Data visualization is developed from the need to display a vast quantity of information more transparently. Data visualization often incorporates important information that is not listed anywhere in the document and enables the reader to discover significant data and save it in longer-term memory. On the other hand, Internet search engines have difficulty processing data visualization and connecting visualization and the request submitted by the user.

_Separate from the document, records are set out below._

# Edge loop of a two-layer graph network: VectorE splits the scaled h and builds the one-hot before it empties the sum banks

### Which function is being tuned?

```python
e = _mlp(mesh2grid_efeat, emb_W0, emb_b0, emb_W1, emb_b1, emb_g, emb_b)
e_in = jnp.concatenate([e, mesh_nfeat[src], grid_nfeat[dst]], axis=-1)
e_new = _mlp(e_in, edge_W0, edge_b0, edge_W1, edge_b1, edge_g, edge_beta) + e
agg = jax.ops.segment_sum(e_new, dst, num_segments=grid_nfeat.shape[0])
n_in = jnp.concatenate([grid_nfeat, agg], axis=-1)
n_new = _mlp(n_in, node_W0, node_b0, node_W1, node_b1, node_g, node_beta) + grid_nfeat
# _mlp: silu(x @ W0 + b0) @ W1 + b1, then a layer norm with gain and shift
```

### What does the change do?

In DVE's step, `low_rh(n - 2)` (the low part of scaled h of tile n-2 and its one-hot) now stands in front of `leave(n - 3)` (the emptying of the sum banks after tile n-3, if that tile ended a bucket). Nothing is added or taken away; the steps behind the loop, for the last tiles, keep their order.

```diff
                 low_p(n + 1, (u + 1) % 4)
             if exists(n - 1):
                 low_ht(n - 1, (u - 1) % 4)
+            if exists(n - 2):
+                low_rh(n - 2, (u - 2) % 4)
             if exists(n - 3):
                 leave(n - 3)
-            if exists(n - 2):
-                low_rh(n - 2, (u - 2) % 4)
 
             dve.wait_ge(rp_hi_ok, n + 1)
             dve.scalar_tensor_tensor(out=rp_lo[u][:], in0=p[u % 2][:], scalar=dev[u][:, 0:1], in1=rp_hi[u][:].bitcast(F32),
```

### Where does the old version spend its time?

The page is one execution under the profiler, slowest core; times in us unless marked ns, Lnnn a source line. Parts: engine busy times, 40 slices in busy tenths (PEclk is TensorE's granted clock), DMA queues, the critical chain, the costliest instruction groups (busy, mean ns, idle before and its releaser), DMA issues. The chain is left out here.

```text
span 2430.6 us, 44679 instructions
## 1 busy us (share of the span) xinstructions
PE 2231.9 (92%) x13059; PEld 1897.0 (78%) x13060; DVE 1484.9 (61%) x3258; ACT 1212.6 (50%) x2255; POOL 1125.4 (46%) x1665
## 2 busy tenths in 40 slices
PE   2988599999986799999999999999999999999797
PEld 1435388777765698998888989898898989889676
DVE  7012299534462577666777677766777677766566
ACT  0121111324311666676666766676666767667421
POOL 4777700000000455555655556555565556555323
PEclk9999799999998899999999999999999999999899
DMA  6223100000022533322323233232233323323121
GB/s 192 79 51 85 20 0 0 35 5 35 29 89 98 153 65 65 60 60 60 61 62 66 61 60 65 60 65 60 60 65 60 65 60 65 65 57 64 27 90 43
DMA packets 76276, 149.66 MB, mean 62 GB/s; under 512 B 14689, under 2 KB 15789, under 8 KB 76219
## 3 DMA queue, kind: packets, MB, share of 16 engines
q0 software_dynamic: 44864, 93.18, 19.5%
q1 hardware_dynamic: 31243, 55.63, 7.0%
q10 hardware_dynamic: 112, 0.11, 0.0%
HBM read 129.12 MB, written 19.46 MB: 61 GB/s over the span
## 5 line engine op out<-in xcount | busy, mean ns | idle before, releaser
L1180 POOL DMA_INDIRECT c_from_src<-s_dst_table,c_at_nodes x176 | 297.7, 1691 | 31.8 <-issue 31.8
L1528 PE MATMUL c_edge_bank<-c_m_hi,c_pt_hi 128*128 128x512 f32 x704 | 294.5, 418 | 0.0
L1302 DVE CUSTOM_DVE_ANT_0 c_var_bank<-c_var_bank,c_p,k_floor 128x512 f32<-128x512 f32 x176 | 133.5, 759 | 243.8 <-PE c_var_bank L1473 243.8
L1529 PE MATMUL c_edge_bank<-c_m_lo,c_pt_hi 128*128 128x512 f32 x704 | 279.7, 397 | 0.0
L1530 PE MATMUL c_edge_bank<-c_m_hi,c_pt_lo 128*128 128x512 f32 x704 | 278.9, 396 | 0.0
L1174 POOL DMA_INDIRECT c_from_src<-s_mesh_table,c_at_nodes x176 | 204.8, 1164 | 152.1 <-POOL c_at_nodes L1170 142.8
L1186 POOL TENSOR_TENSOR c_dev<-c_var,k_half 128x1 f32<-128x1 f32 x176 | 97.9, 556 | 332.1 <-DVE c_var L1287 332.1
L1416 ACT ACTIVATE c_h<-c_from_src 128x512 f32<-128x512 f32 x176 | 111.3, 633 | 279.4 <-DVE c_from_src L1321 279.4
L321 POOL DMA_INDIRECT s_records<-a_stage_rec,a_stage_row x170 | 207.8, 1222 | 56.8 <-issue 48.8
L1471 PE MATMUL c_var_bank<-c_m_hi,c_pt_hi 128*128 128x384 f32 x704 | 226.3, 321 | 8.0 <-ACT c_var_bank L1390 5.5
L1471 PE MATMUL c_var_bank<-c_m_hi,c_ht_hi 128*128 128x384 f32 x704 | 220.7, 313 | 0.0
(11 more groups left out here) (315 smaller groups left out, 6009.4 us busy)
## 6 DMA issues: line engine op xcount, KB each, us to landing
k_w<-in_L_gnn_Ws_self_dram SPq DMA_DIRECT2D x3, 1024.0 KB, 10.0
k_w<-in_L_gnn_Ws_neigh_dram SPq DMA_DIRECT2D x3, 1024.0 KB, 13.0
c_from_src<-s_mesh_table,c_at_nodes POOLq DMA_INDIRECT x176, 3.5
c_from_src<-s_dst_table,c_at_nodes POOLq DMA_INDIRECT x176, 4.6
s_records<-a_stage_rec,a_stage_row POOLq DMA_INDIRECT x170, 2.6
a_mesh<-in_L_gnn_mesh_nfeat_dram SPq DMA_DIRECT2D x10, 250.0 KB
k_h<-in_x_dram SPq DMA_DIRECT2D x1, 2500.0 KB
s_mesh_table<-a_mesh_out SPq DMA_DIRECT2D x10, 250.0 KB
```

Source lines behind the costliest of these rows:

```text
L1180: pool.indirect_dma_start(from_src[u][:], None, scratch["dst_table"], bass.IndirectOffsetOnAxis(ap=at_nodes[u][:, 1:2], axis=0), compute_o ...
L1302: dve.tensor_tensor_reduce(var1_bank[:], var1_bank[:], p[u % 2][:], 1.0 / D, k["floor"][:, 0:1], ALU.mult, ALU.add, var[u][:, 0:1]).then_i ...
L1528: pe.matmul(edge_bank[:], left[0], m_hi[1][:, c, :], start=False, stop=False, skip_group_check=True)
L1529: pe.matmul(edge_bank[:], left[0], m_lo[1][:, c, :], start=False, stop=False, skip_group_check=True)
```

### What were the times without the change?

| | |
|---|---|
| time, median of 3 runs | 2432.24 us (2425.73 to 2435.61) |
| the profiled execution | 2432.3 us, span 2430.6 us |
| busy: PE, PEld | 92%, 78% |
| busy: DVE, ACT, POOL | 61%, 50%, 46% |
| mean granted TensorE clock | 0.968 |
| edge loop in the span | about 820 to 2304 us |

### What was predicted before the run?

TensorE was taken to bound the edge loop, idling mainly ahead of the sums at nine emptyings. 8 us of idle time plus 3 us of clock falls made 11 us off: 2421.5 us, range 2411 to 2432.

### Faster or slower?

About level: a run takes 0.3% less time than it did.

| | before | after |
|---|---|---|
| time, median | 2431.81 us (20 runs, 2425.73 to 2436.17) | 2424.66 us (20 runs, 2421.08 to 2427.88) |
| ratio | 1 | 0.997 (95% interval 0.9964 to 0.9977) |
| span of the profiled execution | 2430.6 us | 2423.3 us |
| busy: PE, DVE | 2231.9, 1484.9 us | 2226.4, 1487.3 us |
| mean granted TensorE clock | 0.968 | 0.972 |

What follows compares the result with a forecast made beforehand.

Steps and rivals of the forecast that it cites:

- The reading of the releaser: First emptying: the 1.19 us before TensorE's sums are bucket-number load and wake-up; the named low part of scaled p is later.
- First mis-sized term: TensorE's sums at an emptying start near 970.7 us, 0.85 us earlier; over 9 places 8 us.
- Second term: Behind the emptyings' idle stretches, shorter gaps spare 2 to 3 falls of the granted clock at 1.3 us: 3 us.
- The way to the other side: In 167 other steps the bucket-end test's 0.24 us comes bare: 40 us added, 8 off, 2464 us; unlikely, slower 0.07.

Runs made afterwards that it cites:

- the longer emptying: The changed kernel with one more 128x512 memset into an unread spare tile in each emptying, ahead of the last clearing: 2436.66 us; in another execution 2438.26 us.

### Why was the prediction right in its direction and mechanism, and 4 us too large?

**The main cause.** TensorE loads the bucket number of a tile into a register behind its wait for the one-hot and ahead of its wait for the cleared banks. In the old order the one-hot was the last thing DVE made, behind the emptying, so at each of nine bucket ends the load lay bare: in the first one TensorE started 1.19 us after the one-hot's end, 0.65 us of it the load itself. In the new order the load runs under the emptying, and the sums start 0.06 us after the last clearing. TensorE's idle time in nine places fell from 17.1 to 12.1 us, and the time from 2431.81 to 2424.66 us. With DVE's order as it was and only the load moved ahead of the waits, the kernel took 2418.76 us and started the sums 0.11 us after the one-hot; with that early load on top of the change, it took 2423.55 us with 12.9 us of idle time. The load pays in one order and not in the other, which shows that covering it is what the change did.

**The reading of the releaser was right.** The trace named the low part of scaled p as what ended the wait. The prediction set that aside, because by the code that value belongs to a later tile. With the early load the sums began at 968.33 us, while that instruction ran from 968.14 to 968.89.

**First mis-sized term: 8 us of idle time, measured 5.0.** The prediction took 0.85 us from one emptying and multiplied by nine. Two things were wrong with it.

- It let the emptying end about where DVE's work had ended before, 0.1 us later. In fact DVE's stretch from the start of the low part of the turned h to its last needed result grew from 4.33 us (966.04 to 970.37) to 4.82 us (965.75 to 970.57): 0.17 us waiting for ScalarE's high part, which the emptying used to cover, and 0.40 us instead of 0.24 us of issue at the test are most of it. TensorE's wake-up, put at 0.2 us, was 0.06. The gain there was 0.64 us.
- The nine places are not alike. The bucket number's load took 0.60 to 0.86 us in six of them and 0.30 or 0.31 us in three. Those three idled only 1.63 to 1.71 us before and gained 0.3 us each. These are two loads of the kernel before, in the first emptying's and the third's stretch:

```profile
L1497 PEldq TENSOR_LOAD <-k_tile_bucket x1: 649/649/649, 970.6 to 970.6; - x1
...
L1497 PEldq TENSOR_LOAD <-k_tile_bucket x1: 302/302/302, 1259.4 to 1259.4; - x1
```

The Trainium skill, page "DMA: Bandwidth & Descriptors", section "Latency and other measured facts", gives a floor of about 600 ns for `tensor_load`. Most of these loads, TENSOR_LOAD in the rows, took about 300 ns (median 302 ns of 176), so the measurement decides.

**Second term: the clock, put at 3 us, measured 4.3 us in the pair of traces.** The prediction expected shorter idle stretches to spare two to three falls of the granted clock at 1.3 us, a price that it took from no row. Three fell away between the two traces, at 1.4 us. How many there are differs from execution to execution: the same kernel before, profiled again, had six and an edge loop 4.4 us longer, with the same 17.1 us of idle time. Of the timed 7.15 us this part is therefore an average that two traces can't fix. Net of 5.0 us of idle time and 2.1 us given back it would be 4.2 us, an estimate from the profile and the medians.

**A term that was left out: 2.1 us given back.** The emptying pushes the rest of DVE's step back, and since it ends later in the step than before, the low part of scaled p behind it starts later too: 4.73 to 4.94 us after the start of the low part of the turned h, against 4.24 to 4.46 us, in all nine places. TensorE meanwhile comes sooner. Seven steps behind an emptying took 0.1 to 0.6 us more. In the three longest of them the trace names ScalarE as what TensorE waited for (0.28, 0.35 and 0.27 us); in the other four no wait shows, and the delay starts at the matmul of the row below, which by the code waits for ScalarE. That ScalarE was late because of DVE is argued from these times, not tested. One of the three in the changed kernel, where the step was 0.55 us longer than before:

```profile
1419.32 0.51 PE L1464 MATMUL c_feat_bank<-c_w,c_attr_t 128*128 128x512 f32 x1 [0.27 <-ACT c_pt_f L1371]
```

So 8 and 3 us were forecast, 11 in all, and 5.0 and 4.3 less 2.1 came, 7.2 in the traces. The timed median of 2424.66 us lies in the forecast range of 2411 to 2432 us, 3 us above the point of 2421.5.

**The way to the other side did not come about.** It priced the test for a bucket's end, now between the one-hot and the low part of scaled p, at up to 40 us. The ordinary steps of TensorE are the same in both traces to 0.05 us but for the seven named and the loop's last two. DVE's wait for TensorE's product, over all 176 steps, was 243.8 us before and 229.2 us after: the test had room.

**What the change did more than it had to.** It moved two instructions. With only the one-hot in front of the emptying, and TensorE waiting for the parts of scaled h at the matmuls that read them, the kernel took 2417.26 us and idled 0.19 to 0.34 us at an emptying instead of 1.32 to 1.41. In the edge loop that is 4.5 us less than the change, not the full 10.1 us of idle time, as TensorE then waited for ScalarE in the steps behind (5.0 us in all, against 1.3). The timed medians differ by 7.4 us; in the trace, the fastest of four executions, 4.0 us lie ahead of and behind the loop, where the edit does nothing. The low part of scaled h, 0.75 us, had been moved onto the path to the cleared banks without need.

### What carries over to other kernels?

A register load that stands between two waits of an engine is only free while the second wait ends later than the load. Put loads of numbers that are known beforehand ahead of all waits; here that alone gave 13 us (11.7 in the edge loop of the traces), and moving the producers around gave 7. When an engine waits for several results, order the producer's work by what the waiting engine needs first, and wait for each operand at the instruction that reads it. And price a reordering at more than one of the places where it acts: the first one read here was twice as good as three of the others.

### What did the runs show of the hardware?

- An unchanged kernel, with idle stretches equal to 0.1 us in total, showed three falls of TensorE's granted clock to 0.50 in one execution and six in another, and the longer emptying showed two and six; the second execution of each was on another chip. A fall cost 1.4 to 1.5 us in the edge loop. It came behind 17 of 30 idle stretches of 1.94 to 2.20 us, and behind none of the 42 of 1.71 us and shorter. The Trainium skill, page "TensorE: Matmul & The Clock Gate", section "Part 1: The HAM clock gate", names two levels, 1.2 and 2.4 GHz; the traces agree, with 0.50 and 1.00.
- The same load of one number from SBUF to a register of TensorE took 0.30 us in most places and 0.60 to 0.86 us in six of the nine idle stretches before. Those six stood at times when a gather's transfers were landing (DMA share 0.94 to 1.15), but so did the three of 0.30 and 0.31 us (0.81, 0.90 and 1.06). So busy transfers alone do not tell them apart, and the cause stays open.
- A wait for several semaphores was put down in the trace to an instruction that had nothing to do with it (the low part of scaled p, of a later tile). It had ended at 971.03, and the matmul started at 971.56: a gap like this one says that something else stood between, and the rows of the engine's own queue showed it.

With the use of data visualization, all blind individuals and individuals with impaired vision are left out. This article utilizes machine learning to classify data visualizations into 10 classes. Tested model is trained four times on the dataset which is preprocessed through four stages. Achieved accuracy of 89 % is comparable to other methods’ results. It is showed that image processing can impact results, i.e. increasing or decreasing level of details in image impacts on average classification accuracy significantly.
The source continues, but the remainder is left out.